Title Design Of A Comprehensive Intelligent Traffic Network Model For Baltimore With Consideration Of Multiple Factors
ID_Doc 18726
Authors Jiang D.; Li Z.
Year 2025
Published Electronics (Switzerland), 14, 11
DOI http://dx.doi.org/10.3390/electronics14112222
Abstract The collapse of Baltimore’s Francis Scott Key Bridge in March 2024 has stressed the need for urban traffic network optimization within smart city initiatives. This paper utilizes the ARIMA model to forecast what traffic would have been like if the bridge had not collapsed, giving us a benchmark to assess the impact. It then identifies the roads most affected by comparing these forecasts with the actual post-collapse traffic data. To address the increased demand for efficient public transport, we propose an intelligent bus network model. This model uses principal component analysis and grid segmentation to inform decisions on increasing bus stations and adjusting bus frequencies on key routes.
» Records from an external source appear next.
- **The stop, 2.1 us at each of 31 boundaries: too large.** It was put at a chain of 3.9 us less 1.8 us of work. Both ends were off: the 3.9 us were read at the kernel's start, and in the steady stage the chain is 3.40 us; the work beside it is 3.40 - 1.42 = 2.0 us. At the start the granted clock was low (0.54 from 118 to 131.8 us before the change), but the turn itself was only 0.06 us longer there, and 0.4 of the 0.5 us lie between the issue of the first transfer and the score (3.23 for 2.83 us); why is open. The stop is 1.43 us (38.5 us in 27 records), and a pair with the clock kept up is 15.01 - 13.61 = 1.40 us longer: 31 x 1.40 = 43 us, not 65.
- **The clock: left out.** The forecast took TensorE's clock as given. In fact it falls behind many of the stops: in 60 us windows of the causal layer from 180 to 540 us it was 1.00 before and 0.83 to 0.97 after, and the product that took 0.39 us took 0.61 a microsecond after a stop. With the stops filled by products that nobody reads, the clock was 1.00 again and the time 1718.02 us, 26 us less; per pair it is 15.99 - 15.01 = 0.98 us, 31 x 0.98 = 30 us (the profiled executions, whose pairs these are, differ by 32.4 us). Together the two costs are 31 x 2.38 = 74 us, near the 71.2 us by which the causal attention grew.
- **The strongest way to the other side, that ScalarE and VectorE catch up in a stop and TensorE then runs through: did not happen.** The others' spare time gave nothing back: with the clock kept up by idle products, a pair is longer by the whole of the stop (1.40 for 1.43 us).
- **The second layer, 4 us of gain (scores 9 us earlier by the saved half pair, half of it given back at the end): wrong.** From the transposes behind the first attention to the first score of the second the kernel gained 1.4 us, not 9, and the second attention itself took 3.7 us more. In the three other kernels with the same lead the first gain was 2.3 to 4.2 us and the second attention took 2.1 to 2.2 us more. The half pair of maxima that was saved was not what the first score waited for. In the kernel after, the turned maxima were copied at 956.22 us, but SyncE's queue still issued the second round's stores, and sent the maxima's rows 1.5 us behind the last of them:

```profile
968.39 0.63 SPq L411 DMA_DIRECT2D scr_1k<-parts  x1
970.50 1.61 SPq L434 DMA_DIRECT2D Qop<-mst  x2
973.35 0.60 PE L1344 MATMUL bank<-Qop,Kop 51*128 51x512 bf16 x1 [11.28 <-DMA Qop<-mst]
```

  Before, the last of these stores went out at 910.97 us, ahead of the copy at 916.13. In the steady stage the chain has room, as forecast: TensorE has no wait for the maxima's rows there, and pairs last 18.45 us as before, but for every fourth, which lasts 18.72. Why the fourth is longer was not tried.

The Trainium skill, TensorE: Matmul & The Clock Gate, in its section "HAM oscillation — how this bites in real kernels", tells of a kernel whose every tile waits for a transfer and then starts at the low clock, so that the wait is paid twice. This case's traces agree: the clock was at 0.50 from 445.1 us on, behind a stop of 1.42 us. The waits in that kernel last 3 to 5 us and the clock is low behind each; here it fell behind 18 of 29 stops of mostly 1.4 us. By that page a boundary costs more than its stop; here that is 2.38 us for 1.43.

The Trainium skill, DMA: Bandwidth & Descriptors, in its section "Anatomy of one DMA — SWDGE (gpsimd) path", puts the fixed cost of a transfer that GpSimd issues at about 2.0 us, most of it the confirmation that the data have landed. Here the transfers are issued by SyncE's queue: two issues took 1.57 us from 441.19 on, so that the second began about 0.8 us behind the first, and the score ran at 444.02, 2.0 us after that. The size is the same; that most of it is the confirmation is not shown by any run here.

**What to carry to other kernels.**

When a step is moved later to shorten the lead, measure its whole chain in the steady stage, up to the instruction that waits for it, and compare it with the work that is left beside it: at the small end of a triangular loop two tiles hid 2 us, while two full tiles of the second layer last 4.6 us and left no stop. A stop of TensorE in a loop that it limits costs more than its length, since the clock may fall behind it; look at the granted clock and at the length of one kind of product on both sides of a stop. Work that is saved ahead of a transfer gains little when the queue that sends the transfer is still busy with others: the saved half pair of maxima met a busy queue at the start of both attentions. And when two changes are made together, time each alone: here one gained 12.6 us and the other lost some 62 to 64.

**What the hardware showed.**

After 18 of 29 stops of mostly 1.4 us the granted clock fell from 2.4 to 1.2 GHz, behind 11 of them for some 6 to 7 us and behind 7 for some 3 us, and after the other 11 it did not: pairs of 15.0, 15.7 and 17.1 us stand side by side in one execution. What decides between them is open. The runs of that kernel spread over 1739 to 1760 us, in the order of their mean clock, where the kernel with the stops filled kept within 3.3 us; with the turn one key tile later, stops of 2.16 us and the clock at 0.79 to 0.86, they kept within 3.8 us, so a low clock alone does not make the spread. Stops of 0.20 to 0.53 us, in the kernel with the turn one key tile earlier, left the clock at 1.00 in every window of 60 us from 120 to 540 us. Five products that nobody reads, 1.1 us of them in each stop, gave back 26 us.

It aims to satisfy stakeholders by enhancing service coverage and reliability. The research also presents a comprehensive traffic model that leverages principal component analysis, genetic algorithms, and KD-tree to evaluate overall and directional traffic flow, providing strategic insights into congestion mitigation. Furthermore, it examines traffic safety issues, including accident-prone areas and traffic signal intersections, to offer recommendations. Finally, the study evaluates the effectiveness, stability, and benefits of the proposed intelligent traffic network model, aiming to improve the city’s traffic infrastructure and safety. © 2025 by the authors.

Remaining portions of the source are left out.